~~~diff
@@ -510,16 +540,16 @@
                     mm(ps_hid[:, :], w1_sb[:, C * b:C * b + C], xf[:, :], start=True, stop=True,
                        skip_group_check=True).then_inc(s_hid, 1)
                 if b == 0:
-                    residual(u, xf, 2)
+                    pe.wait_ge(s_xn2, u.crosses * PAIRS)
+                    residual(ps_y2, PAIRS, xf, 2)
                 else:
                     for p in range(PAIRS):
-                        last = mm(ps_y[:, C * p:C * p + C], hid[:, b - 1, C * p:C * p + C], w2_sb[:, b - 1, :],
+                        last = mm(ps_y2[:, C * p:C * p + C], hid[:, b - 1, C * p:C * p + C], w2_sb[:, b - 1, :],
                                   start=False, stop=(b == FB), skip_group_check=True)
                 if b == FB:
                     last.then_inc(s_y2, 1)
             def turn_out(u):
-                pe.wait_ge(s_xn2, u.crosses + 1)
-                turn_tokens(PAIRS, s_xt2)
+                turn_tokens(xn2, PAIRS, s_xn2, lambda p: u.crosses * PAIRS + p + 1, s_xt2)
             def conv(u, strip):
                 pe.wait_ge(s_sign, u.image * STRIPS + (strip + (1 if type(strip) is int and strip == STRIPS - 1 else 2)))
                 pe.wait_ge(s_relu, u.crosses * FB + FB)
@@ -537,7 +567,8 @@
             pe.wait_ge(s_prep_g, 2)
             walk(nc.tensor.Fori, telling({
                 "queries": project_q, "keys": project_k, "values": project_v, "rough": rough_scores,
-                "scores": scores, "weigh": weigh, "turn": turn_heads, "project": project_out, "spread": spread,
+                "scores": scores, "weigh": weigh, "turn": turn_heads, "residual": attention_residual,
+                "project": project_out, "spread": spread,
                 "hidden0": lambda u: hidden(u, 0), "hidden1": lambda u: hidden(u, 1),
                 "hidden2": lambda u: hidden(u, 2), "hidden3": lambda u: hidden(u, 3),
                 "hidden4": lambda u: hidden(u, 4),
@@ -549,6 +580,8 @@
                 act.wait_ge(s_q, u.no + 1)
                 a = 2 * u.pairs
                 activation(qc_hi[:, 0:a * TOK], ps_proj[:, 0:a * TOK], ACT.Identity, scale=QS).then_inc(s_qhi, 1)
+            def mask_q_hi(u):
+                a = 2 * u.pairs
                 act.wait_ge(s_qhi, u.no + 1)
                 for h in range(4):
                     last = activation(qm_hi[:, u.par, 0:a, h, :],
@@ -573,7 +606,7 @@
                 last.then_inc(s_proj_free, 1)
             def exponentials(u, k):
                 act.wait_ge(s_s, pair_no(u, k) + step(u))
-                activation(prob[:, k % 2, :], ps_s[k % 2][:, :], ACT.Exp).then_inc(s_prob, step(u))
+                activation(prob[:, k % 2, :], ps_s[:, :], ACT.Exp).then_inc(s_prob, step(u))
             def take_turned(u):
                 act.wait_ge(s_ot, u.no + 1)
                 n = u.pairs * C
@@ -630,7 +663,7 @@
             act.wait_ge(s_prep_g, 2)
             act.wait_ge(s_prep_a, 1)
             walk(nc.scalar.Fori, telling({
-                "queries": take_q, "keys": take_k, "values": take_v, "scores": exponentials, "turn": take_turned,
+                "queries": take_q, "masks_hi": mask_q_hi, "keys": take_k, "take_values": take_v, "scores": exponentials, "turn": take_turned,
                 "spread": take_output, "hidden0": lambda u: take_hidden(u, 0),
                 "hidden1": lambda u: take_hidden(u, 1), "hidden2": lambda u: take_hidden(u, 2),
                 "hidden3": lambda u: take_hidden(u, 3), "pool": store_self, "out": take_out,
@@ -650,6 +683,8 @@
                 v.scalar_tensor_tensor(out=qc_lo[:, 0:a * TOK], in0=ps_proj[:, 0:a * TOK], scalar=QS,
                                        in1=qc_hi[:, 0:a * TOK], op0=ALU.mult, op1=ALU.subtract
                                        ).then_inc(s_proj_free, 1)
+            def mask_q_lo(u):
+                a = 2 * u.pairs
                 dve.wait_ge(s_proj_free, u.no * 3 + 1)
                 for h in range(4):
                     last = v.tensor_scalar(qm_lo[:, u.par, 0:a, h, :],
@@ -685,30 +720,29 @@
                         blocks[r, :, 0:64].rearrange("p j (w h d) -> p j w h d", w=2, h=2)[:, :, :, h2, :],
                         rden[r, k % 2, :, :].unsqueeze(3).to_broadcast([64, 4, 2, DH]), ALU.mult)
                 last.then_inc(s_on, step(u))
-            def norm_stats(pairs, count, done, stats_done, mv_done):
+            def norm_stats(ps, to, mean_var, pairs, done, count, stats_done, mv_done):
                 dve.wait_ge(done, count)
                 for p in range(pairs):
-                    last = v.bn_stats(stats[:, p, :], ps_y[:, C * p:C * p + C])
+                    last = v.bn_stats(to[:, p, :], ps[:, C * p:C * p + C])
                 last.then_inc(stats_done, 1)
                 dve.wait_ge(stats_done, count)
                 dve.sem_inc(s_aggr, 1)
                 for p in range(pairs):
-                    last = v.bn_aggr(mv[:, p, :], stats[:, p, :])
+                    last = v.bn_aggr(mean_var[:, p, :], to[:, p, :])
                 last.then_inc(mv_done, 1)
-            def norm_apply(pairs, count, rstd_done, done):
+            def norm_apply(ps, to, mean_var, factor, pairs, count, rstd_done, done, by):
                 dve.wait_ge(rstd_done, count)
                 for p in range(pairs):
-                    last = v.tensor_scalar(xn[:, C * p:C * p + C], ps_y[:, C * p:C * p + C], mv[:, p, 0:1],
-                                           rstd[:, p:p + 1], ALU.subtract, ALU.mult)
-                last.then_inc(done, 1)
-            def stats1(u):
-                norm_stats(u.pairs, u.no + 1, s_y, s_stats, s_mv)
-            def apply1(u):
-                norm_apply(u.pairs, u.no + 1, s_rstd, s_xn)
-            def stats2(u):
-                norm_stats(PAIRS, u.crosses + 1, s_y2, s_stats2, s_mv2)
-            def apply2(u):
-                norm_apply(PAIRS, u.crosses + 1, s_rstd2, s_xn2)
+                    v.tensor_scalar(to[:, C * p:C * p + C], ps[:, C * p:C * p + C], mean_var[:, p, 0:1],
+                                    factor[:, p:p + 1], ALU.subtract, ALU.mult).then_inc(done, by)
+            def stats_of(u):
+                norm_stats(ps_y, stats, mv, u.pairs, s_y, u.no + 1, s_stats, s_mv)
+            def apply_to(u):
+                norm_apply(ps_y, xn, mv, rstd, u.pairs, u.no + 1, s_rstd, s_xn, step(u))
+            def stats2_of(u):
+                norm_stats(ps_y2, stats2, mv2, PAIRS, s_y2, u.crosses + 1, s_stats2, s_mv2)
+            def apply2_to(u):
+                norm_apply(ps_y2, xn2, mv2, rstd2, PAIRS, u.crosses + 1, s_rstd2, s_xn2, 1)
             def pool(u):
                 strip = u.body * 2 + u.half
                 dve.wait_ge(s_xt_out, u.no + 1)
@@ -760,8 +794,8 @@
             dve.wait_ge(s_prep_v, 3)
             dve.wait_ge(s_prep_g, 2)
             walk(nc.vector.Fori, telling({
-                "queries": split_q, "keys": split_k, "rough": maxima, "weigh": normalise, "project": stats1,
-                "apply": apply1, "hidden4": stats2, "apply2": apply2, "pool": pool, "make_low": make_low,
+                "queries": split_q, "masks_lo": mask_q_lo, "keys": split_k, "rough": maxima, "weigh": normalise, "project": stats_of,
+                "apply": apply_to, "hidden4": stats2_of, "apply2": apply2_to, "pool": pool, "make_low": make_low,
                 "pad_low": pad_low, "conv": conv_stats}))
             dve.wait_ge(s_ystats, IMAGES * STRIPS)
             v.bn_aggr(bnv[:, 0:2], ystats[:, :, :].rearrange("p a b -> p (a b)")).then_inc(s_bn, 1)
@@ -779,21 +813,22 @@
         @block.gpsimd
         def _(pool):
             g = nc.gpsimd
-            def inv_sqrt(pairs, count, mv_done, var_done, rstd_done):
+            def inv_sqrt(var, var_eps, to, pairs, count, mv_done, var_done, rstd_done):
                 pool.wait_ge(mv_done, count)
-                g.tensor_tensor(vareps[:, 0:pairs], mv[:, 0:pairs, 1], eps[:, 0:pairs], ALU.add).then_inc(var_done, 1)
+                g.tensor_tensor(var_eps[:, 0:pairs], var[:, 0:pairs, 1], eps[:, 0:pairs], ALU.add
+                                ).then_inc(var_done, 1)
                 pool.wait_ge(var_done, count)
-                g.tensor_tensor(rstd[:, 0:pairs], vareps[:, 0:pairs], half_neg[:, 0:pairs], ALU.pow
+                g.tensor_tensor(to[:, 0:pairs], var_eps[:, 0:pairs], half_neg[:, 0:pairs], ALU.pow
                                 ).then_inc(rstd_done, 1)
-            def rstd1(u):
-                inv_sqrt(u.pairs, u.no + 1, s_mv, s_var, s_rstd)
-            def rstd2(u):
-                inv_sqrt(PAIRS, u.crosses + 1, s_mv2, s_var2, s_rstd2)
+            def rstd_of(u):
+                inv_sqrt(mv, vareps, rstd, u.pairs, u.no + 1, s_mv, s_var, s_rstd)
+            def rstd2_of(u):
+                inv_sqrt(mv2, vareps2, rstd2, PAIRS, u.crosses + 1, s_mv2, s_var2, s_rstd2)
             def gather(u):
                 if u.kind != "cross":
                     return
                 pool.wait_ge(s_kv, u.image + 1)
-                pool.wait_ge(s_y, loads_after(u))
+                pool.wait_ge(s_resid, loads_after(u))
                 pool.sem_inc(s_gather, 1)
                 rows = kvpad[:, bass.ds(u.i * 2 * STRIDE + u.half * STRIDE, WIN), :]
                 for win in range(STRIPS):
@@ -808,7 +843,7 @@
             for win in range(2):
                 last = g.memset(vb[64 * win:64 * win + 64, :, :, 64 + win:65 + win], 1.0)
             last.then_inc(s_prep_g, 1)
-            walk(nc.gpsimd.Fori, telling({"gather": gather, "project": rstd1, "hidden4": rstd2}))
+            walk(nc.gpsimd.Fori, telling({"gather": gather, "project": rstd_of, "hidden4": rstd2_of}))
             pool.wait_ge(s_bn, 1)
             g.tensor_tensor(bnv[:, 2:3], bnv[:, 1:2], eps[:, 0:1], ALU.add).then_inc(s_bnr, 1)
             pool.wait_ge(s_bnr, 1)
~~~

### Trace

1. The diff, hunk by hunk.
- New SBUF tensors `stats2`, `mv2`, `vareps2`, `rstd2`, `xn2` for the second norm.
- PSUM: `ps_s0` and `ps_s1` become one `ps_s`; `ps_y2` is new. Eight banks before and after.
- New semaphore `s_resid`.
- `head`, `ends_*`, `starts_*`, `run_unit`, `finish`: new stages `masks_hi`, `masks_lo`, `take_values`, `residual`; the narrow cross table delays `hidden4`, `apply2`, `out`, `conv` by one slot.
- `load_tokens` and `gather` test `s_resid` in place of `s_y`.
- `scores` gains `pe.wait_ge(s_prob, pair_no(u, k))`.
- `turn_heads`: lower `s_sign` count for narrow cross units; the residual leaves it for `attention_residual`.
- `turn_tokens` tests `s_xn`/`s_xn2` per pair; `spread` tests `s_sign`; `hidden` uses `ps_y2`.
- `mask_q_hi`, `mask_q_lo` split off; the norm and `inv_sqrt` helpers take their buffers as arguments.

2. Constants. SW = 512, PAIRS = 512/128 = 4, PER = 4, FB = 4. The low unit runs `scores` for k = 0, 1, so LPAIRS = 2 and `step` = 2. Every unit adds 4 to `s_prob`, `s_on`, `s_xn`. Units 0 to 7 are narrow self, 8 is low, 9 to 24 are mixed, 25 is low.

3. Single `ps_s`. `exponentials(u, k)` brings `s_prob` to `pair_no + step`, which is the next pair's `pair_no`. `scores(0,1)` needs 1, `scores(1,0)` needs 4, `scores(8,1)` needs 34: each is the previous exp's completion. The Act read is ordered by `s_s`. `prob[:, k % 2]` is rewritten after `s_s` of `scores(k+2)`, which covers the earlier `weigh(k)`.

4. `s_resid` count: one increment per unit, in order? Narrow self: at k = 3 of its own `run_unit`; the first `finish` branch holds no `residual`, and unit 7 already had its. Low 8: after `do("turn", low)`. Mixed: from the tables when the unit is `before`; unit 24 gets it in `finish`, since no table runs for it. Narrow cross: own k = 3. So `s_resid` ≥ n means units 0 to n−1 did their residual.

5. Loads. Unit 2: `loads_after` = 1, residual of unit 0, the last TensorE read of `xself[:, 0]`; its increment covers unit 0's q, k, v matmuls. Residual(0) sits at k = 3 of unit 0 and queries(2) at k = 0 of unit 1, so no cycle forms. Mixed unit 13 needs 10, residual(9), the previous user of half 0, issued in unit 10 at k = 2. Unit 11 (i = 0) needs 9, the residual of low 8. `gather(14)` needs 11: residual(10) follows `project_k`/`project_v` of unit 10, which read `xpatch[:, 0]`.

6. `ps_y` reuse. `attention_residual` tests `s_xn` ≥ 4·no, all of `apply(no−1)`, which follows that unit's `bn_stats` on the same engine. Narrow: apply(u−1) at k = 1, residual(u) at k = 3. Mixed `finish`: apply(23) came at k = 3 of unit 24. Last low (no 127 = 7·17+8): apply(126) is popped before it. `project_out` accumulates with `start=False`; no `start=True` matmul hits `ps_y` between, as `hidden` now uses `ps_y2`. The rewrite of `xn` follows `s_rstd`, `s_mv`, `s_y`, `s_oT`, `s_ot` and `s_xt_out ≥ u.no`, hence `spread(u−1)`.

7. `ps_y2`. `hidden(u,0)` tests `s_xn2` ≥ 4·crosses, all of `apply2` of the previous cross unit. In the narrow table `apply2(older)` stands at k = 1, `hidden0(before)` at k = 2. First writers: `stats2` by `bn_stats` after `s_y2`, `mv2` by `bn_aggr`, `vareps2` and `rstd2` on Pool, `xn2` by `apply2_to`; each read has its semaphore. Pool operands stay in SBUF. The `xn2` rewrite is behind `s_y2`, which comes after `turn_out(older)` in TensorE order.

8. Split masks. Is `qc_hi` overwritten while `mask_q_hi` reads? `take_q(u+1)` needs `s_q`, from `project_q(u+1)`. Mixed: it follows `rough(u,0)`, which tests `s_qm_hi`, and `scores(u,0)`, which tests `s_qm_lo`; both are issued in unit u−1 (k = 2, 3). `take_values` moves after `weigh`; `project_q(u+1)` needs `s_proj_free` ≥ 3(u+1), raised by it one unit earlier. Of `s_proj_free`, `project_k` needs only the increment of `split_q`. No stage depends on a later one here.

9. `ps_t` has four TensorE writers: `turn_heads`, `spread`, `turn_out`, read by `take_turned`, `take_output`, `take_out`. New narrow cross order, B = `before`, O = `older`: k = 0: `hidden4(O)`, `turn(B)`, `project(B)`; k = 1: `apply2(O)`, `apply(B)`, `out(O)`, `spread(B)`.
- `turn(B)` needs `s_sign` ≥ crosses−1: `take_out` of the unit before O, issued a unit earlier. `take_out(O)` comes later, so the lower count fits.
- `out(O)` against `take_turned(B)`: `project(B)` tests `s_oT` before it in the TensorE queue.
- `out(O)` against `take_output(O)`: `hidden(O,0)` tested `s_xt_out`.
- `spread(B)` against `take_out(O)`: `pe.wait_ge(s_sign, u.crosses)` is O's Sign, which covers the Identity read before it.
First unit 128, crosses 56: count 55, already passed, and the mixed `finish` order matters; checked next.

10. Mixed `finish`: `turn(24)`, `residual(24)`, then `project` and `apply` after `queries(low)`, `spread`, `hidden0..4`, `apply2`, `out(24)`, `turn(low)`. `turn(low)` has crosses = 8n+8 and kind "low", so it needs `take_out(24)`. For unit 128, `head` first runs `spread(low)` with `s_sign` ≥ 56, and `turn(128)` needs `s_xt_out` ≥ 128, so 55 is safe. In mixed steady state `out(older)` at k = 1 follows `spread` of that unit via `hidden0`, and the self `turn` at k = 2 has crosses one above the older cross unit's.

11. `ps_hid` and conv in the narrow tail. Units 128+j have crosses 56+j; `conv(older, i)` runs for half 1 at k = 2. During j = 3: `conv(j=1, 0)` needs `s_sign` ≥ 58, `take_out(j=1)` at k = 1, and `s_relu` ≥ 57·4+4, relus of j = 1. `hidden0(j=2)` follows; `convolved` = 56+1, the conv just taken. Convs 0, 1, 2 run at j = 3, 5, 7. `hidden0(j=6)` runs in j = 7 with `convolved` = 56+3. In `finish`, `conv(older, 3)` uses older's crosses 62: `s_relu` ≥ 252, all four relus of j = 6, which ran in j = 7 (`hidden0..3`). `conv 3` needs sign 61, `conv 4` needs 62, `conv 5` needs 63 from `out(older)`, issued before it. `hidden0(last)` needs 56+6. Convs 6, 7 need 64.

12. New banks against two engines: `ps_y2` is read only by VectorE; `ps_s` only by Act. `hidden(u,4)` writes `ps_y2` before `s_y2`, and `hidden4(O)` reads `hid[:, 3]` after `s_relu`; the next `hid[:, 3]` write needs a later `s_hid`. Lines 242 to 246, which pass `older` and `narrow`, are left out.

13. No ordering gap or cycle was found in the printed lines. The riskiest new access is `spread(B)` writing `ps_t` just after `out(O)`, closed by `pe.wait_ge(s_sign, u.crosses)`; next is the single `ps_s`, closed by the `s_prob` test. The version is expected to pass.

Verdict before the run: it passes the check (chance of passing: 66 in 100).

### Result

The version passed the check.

TASK INSTRUCTIONS =
Wherever the word "from" turns up in the records, copy out the line it is on.

YOUR SOLUTION =
4. `s_resid` count: one increment per unit, in order? Narrow self: at k = 3 of its own `run_unit`; the first `finish` branch holds no `residual`, and unit 7 already had its. Low 8: after `do("turn", low)`. Mixed: from the tables when the unit is `before`; unit 24 gets it in `finish`, since no table runs for it. Narrow cross: own k = 3. So `s_resid` ≥ n means units 0 to n−1 did their residual.
8. Split masks. Is `qc_hi` overwritten while `mask_q_hi` reads? `take_q(u+1)` needs `s_q`, from `project_q(u+1)`. Mixed: it follows `rough(u,0)`, which tests `s_qm_hi`, and `scores(u,0)`, which tests `s_qm_lo`; both are issued in unit u−1 (k = 2, 3). `take_values` moves after `weigh`; `project_q(u+1)` needs `s_proj_free` ≥ 3(u+1), raised by it one unit earlier. Of `s_proj_free`, `project_k` needs only the increment of `split_q`. No stage depends on a later one here.
11. `ps_hid` and conv in the narrow tail. Units 128+j have crosses 56+j; `conv(older, i)` runs for half 1 at k = 2. During j = 3: `conv(j=1, 0)` needs `s_sign` ≥ 58, `take_out(j=1)` at k = 1, and `s_relu` ≥ 57·4+4, relus of j = 1. `hidden0(j=2)` follows; `convolved` = 56+1, the conv just taken. Convs 0, 1, 2 run at j = 3, 5, 7. `hidden0(j=6)` runs in j = 7 with `convolved` = 56+3. In `finish`, `conv(older, 3)` uses older's crosses 62: `s_relu` ≥ 252, all four relus of j = 6, which ran in j = 7 (`hidden0..3`). `conv 3` needs sign 61, `conv 4` needs 62, `conv 5` needs 63 from `out(older)`, issued before it. `hidden0(last)` needs 56+6. Convs 6, 7 need 64.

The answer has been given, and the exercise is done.